Oxfam's 'Big Head' G8 leaders are seen here in Belfast ahead of the G8 summit in Northern Ireland in order to demand the leaders tackle the severe problem of global hunger.
DHARAMSHALA, June 18: Tibet advocacy groups have expressed “deep disappointment” at the failure of G8 leaders to make any mention on the situation in Tibet in a joint communiqué at the end of their two day annual summit.

In a statement today, Tibet campaigners deplored the exclusion of any commitment by the G8 leaders on “working multilaterally to tackle China’s failed policies” in Tibet.

“Nor does it (joint communiqué) address China’s bullying of individual nations that show support for the Dalai Lama or concern about the situation in Tibet,” Tibet groups said.

Leaders from Canada, France, Germany, Italy, Japan, Russia, USA, and UK met at Lough Erne in Northern Ireland for the 39th Summit of the Group of Eight, June 17-18. A joint statement on Syria condemning the use of chemical weapons and calling for early peace talks between President Assad and the rebels aimed at a political solution to the two-year civil war, was issued.

Tenzin Jigme of the International Tibet Network inquired when will the G8 countries commit to seeking a political solution to Tibet.

“If a conference for Syria can be "strongly" supported, surely the G8 can also give support to the Tibetan people who have suffered occupation for over 60 years, increasing economic marginalisation and brutal repression, and yet continue to steadfastly conduct a non-violent campaign for justice,” Jigme said. “What message does this convey to peoples with grievances? That you get noticed only if you embark on armed conflict?”

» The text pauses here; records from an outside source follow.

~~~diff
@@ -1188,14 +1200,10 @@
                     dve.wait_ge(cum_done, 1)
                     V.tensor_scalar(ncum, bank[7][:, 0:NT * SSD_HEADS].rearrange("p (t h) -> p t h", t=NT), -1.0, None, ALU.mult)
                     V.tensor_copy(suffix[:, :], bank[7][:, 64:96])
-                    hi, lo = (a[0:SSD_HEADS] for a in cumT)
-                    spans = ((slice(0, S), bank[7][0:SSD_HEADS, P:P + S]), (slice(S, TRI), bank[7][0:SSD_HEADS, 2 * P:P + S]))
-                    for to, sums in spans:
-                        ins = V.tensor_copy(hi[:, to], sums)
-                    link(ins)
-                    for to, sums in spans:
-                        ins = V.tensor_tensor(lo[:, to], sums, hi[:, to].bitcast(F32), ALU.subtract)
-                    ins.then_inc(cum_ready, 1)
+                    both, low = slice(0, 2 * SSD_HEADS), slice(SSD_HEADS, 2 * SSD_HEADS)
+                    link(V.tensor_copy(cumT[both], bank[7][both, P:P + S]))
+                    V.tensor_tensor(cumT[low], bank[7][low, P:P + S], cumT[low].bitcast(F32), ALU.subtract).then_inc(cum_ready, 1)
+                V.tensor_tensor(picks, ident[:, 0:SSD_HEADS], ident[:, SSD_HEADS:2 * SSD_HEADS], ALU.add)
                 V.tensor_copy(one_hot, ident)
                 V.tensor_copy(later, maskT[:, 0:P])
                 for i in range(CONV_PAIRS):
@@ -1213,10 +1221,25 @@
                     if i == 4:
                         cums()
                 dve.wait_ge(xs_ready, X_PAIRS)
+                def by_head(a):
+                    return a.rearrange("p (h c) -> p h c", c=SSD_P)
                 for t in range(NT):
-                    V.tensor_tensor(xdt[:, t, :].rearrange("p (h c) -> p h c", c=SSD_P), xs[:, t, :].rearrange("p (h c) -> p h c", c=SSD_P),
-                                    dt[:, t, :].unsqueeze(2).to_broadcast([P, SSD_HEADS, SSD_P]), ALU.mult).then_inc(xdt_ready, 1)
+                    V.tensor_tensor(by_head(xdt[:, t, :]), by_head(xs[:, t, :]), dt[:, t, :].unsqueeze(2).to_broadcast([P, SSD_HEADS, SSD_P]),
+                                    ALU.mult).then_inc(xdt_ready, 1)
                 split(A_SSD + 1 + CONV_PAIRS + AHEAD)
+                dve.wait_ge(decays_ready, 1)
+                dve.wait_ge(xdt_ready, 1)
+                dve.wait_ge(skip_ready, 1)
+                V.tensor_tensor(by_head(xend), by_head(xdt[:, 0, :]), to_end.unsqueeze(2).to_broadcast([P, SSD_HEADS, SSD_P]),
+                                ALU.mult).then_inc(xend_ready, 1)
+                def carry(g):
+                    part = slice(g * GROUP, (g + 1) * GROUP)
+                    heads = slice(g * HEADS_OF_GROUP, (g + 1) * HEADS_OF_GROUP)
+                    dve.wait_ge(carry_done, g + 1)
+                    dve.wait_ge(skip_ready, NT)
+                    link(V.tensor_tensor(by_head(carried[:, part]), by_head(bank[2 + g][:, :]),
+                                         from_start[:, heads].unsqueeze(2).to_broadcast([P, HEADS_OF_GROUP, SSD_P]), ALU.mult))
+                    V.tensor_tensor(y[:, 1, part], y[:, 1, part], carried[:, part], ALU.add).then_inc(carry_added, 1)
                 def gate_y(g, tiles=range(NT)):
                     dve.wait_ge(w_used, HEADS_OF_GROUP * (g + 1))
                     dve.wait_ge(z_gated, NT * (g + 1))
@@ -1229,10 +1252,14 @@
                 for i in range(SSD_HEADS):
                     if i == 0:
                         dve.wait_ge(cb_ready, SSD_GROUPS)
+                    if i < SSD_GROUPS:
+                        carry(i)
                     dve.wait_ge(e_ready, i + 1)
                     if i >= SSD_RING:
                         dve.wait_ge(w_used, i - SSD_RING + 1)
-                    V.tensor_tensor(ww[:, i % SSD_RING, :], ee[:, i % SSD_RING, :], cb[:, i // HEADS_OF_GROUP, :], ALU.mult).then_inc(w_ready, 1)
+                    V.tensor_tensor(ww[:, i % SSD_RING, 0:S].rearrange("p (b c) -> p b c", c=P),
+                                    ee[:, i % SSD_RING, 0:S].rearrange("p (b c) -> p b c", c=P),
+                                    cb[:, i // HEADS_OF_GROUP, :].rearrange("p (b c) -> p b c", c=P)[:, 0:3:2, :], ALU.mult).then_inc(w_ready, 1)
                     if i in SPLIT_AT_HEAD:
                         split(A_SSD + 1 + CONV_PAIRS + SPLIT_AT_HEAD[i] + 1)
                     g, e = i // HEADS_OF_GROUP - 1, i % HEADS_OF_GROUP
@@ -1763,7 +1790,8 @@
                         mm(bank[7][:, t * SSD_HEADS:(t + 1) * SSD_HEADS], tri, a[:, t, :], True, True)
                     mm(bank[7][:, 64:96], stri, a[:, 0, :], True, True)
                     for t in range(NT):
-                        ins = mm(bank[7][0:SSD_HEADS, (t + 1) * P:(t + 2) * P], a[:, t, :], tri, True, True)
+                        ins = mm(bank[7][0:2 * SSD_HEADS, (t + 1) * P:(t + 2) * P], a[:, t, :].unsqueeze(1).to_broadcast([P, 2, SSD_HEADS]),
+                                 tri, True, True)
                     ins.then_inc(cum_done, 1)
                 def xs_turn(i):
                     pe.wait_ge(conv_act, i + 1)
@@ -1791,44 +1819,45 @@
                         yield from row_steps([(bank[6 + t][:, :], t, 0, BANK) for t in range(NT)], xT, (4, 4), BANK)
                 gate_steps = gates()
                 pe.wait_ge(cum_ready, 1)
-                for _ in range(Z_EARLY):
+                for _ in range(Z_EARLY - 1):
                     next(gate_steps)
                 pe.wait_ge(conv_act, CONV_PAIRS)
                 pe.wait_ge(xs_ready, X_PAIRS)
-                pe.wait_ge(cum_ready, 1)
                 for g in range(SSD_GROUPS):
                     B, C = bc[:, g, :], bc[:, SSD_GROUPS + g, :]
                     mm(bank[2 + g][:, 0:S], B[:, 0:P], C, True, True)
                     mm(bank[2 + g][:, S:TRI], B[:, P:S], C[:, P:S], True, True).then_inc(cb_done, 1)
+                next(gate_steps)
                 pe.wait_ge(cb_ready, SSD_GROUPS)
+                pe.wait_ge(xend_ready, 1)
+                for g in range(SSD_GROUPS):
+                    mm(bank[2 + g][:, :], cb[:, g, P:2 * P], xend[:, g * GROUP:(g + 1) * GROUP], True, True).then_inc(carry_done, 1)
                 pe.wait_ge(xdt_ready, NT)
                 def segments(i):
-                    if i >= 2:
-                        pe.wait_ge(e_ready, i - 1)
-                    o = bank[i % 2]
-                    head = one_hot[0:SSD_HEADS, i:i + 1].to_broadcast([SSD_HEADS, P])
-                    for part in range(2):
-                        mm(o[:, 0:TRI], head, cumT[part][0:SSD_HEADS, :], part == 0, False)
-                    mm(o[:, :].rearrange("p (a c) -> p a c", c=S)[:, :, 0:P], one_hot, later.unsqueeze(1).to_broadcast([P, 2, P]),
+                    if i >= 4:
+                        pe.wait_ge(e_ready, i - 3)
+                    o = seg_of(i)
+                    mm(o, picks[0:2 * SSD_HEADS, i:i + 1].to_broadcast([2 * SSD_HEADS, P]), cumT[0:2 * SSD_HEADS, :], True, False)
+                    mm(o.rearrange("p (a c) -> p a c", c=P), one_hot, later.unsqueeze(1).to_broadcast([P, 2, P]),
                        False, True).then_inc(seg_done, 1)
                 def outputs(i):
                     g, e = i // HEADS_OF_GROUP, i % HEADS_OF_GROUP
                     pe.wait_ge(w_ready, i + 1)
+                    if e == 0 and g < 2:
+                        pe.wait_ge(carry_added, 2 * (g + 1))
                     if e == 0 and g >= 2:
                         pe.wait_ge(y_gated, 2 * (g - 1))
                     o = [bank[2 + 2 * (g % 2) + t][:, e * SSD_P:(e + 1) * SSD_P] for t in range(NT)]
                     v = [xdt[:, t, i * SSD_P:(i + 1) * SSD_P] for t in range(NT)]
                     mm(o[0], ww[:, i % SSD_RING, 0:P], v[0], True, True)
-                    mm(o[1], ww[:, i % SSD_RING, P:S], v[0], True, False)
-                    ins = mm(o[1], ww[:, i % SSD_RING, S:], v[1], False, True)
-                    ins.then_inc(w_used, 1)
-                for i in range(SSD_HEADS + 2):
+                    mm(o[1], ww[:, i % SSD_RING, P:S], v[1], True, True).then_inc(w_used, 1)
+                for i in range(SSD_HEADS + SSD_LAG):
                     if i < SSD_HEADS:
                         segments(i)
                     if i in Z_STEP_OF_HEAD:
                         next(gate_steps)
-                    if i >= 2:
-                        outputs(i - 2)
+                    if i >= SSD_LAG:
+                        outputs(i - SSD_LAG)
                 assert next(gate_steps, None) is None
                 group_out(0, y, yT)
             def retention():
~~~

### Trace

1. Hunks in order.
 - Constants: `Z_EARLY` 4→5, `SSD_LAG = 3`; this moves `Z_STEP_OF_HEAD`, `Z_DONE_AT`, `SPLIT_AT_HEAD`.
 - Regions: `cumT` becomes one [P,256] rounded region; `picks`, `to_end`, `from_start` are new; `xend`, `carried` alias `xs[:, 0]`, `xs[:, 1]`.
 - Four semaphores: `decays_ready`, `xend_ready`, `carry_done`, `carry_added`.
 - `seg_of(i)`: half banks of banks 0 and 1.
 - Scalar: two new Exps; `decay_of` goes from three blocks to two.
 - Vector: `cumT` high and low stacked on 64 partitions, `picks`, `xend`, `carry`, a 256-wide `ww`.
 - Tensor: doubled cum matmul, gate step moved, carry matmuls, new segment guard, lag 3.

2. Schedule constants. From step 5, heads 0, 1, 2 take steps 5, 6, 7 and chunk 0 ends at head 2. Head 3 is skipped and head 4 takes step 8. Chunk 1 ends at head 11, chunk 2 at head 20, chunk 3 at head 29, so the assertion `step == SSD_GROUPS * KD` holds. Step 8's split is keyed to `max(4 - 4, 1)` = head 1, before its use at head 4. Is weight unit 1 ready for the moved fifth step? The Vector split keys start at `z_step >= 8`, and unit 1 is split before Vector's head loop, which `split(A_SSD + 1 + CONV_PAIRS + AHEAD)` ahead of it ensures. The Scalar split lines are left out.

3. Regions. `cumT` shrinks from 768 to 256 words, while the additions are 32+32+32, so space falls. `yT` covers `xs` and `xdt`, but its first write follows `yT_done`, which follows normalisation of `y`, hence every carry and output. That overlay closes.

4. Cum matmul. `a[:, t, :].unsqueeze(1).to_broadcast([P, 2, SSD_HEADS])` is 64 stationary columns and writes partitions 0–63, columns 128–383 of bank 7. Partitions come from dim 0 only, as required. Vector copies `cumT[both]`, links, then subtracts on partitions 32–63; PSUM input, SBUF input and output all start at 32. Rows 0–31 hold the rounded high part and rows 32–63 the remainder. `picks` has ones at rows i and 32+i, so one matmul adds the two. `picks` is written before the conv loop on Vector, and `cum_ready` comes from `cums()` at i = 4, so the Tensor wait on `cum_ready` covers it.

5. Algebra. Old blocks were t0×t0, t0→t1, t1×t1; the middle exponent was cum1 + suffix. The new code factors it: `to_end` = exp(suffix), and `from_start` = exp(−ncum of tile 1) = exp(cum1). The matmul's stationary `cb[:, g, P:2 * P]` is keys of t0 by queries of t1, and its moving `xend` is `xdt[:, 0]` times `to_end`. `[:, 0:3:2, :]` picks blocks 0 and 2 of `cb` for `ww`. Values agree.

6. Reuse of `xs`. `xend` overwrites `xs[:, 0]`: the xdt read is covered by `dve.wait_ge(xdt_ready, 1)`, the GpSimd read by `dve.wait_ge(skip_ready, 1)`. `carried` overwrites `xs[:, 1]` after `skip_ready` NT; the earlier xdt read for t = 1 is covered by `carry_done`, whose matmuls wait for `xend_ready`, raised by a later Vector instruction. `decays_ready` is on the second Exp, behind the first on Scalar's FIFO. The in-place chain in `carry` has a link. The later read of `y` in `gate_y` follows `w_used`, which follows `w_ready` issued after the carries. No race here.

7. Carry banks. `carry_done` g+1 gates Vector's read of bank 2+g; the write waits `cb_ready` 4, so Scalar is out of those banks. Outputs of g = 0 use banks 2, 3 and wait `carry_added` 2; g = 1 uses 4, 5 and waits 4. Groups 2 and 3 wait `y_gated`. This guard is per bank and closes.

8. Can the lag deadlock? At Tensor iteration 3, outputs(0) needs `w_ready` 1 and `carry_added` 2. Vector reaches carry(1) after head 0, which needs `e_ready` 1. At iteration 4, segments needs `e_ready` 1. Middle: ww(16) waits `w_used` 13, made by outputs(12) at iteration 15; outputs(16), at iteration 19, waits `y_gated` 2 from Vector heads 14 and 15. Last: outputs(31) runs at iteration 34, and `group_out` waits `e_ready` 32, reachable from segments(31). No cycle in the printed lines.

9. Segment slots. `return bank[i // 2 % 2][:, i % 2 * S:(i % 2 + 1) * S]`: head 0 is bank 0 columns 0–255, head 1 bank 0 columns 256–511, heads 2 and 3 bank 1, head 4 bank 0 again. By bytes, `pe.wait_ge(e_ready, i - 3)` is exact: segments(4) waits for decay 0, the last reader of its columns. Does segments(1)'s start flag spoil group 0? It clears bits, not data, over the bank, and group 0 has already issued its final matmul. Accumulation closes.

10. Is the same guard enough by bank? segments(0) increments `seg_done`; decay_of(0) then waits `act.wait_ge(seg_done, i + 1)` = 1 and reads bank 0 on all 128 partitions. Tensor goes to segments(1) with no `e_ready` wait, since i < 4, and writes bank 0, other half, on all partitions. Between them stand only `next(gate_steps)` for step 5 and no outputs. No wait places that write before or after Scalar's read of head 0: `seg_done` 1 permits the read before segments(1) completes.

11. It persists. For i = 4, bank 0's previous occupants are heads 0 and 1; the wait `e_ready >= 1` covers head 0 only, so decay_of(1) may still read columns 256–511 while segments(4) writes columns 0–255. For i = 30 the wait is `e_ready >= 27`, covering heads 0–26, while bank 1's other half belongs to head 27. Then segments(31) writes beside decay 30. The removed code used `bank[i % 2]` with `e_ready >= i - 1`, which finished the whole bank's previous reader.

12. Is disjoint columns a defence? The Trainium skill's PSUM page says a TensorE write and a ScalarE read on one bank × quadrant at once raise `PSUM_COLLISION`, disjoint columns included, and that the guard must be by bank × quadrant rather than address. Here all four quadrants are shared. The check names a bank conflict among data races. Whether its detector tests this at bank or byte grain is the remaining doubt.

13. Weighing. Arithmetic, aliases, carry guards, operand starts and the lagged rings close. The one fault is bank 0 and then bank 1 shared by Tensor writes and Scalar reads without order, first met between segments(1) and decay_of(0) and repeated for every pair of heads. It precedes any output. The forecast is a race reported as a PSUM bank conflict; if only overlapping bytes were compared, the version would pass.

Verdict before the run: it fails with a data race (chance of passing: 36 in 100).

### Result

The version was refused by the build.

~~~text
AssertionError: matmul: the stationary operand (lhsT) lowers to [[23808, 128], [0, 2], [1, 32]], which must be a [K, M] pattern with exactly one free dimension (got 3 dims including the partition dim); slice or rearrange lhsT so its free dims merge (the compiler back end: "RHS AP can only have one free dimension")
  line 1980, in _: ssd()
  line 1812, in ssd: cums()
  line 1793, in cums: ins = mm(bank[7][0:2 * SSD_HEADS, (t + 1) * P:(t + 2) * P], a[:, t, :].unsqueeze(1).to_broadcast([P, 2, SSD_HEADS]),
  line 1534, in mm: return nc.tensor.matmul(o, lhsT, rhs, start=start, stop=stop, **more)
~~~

On Monday, Tibet activists had submitted a short report, 'A New Global Approach: Unite for Tibet' to 10 Downing Street, along with a 10,000 strong petition calling on G8 leaders to lead the way on a new diplomatic initiative on Tibet.

The report prepared by International Tibet Network and its member organisations, points out the “abject failure” of the current policy to address China’s occupation of Tibet through bilateral approaches and challenges the widely held view that angering China over Tibet will lead to onerous economic and diplomatic penalties.

While the report contends that most of China’s punitive reactions are “more hot air than genuinely damaging in the long-term,” it goes on to demonstrate that Governments held for angering China over Tibet have in fact “seen their exports to China at the very least hold up if not increase in the aftermath.”

“For many years we have been urging Governments to unite for Tibet, and stand together against China’s bullying,” said Lhadon Tethong of the Tibet Action Institute. “With the crackdown in Tibet intensifying still further, the Tibetan people urgently needed a show of diplomatic strength from G8, in the form of a multilateral initiative that will impress upon China the legitimate international concerns about Tibet. But our leaders have failed Tibet once again.”

Since 2009, as many as 119 Tibetans living under China’s rule have set themselves on fire demanding freedom and the return of Tibetan spiritual leader His Holiness the Dalai Lama from exile.

The United Nations, European Union, US, UK, and Canada have all in recent months called on China to address the grievances of the Tibetan people and allow investigative visits to the region.